Due to the depth and darkness of these books, Penny’s books are not for the faint at heart. Not to the level that Tara French’s novels are scary, but due to the emotional pull of the cases and characters. The four cadets, the prime suspects, are removed to Three Pines to work on solving the map mystery. The cadets come from diverse backgrounds and the two freshmen were only admitted after Gamache reversed Leduc’s decision. Amelia Choquet comes from the streets, months removed from doping and prostitution. Her body is covered in tattoos and piercings, and Leduc found her destestable. The same could be said for Nathaniel Smythe, an Anglo who happens to be gay and just wants to fit in at the academy. Leduc attempted to mold these two to a life of police brutality, but Amelia saw right through him and then Leduc is murdered before any further damage can be done. As Gamache tells Lacoste, Amelia is at the top of her class and will be running the Sureté one day. I would love to see where this story arc goes in future cases if this is how Penny chooses to insert her politics, by showing that women are clearly cut out for leadership positions, even in traditional male stomping grounds like the police force and mapmaking.

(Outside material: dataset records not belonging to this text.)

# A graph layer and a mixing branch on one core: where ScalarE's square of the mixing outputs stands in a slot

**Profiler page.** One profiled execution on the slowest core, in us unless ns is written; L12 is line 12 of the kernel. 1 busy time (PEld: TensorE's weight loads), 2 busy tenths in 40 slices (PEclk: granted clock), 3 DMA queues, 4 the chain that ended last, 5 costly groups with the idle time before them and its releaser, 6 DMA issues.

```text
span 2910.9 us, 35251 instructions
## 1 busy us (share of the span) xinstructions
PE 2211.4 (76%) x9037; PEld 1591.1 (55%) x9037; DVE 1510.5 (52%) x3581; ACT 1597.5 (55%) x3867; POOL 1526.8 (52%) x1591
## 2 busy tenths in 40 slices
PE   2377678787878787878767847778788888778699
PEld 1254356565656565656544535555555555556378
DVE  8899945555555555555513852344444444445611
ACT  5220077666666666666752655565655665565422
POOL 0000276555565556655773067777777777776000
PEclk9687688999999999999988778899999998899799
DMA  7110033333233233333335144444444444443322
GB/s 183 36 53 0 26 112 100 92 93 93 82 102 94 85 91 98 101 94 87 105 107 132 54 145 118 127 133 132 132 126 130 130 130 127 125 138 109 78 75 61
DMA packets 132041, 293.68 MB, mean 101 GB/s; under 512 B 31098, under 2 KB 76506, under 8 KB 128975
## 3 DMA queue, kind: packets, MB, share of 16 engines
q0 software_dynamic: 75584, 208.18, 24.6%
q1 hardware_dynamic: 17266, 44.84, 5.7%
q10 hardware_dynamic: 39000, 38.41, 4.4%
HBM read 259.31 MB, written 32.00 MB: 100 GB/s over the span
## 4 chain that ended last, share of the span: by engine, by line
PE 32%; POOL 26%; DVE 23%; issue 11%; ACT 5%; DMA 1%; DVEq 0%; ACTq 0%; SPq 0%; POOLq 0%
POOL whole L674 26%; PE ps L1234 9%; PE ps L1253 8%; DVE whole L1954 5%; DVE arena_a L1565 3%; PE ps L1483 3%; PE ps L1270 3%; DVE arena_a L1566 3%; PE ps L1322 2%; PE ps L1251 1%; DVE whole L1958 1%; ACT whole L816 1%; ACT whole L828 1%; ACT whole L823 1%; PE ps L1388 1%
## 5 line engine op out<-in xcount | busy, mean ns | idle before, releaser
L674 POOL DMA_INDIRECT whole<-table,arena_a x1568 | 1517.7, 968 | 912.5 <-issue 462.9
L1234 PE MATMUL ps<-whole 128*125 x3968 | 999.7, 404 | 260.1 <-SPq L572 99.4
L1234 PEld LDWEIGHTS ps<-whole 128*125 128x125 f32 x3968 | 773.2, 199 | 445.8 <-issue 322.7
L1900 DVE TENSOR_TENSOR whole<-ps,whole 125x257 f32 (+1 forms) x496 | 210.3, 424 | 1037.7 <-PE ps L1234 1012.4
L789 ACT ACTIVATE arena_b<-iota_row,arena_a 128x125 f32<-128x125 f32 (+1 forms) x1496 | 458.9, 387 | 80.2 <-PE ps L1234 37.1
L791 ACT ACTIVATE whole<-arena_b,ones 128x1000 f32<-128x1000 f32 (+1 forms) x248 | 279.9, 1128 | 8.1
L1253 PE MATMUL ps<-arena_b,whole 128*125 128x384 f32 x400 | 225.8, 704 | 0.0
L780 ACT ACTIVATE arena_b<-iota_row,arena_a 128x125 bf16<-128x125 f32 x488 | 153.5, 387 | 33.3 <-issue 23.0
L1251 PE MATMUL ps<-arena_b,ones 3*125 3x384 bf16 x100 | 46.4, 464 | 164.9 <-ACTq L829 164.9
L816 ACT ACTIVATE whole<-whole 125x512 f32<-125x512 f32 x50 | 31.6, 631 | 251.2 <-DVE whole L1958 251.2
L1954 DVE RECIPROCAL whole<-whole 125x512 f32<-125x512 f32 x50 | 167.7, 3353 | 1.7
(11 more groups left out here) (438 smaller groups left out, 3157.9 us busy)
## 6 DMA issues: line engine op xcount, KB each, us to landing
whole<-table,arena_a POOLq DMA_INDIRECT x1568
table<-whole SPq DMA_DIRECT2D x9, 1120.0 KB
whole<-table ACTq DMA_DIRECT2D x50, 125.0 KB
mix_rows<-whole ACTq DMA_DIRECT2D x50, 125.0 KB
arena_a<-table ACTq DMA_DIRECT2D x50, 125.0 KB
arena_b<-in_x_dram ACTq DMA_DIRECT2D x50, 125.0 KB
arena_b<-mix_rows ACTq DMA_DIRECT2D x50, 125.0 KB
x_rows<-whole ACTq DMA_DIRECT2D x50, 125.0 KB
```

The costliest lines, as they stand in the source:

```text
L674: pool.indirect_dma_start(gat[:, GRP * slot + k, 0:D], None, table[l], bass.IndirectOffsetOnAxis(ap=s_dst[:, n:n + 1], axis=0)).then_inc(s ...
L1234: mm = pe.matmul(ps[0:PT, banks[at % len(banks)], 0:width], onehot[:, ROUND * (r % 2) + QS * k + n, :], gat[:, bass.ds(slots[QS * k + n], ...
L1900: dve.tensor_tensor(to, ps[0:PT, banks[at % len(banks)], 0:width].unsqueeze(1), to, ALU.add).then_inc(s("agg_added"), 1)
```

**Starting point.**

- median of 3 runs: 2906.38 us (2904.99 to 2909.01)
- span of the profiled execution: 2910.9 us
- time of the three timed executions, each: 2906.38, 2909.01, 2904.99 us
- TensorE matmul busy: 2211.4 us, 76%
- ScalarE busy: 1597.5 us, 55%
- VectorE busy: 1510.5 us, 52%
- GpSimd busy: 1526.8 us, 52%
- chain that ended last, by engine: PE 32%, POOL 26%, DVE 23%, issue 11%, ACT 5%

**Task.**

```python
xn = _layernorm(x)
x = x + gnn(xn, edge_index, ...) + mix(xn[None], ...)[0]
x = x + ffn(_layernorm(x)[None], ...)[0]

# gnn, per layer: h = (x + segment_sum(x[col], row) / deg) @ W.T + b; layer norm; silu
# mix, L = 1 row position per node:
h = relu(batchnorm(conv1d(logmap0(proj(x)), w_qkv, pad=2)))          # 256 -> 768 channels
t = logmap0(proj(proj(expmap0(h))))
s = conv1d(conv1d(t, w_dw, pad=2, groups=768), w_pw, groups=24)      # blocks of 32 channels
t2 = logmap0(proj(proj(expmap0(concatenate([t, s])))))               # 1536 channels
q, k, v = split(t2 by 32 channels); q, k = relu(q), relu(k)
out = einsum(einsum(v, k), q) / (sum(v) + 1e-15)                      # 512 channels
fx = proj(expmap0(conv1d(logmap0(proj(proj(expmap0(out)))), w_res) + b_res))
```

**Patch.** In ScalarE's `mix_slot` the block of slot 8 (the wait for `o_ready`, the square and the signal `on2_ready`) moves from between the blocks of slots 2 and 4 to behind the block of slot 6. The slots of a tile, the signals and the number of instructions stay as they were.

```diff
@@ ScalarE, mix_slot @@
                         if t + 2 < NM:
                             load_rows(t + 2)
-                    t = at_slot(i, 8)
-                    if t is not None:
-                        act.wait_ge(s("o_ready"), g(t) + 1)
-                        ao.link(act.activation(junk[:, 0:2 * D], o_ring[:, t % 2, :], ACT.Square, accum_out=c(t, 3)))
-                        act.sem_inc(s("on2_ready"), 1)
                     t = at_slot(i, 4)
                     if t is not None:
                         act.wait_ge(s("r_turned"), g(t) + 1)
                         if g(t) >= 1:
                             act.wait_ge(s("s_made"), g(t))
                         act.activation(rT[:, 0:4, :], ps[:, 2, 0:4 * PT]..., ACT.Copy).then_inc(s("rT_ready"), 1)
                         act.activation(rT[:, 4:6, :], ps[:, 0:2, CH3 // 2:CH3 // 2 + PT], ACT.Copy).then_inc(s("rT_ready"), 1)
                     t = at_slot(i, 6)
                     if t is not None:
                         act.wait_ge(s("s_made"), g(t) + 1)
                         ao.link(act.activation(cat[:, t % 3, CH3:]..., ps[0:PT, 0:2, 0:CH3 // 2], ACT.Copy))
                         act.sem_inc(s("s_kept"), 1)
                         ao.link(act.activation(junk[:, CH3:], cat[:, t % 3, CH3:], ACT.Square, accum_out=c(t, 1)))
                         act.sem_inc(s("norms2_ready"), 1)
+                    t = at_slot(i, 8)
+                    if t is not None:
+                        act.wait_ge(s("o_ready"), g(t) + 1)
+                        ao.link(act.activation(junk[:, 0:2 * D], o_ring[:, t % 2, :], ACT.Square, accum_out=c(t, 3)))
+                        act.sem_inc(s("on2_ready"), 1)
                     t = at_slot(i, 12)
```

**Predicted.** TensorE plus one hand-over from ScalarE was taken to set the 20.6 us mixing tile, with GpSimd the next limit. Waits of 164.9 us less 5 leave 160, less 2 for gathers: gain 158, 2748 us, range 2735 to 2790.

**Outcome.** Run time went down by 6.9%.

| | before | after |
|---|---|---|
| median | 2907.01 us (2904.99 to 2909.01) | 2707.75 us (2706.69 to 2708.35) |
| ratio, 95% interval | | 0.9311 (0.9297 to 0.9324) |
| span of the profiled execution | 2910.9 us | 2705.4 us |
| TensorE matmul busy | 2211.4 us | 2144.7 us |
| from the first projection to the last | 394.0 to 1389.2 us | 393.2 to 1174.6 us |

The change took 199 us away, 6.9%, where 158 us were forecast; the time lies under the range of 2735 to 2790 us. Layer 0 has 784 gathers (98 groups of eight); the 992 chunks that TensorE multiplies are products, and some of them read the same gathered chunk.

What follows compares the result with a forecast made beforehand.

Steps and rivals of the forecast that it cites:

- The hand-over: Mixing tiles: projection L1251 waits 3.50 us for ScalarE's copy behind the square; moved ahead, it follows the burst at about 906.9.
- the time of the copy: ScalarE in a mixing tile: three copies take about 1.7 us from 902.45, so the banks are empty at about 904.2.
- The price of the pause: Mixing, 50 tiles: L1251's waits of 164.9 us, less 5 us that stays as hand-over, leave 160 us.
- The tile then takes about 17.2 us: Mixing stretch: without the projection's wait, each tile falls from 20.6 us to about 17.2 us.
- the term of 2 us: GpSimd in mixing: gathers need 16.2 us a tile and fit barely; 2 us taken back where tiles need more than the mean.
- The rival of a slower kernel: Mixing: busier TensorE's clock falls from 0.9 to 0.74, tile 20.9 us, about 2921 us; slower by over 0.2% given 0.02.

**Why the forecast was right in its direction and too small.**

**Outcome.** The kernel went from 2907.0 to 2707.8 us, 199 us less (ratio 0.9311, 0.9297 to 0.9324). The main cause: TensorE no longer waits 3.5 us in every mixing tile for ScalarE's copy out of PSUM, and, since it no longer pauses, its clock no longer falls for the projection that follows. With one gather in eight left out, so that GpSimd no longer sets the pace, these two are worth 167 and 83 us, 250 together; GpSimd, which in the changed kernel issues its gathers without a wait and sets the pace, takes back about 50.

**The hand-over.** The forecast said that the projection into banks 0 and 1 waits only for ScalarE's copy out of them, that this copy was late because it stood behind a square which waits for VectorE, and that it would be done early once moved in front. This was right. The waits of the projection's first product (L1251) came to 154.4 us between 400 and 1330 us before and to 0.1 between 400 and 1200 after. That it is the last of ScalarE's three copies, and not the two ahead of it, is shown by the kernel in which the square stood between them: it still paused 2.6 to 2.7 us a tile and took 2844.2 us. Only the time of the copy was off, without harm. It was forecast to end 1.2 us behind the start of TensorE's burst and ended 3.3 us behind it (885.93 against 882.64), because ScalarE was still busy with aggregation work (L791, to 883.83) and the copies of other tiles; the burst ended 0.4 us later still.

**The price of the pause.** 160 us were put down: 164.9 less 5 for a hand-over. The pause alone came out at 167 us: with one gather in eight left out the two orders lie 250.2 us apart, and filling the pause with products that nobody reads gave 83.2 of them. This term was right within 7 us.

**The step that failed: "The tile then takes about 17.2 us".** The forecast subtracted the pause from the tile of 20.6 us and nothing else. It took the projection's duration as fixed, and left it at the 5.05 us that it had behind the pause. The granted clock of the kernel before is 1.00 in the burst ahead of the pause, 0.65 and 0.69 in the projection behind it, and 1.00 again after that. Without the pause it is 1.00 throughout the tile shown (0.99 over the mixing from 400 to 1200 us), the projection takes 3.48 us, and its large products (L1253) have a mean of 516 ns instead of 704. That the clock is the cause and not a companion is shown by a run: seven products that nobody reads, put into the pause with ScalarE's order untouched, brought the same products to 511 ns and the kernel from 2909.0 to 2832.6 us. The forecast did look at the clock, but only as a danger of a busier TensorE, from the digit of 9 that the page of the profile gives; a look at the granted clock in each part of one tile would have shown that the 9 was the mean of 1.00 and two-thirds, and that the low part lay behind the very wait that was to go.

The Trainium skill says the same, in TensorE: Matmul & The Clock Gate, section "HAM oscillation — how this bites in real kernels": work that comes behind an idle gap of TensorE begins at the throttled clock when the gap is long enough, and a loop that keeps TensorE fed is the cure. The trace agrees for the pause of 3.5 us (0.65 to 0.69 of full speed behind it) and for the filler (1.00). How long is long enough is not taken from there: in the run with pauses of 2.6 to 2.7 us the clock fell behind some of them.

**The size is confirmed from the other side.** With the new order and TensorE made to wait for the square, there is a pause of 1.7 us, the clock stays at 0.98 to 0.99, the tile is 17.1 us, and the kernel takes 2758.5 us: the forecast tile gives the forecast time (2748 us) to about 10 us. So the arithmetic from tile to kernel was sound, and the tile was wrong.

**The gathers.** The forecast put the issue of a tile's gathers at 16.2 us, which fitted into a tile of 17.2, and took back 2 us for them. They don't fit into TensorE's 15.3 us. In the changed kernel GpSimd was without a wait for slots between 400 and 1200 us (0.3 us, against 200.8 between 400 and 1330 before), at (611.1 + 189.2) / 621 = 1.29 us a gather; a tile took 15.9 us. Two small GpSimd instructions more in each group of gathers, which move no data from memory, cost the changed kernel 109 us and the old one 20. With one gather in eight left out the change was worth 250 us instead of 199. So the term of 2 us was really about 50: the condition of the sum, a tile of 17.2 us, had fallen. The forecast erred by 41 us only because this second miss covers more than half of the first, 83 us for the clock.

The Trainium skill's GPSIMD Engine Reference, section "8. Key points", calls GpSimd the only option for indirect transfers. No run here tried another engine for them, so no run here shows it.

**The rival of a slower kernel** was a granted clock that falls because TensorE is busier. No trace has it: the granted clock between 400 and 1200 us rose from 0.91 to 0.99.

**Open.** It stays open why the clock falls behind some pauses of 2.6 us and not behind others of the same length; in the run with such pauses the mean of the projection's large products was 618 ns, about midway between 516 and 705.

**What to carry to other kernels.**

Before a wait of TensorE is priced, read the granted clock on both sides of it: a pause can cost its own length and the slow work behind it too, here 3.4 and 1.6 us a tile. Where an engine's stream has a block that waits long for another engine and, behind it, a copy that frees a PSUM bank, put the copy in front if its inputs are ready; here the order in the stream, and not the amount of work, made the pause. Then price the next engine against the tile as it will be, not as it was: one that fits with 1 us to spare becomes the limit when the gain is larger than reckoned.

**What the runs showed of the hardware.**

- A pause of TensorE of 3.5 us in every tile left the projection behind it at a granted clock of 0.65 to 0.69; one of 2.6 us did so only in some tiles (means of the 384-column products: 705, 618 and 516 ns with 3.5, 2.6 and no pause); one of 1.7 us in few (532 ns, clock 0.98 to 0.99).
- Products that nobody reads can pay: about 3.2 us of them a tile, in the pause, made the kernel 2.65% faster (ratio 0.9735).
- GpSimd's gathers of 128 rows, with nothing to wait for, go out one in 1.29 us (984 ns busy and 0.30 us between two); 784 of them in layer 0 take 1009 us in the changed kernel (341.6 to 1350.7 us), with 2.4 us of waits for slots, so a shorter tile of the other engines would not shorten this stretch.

I give Louise Penny all the credit in the world for writing this book while her husband suffered from dementia. This is something near to me as well as it claimed multiple members of my father’s family, and seeing the disease’s progression is painful to say the least. Penny notes that her husband had been a model patient and greeted visitors with joy even if he had began to forget who they were. Penny found comfort in her friends, both her ones in real life and the characters she created for Three Pines. After twelve books, she could list the villagers as her friends, and she continued to develop new story lines for them. I am curious as to where Penny will take Gamache next now that the Academy has been purged of graft and the Sureté could use new leadership to weed out Leduc’s men. With multiple books left to read in this series, I will surely savor my next trip to Three Pines, regardless if it is a dark or cheery visit.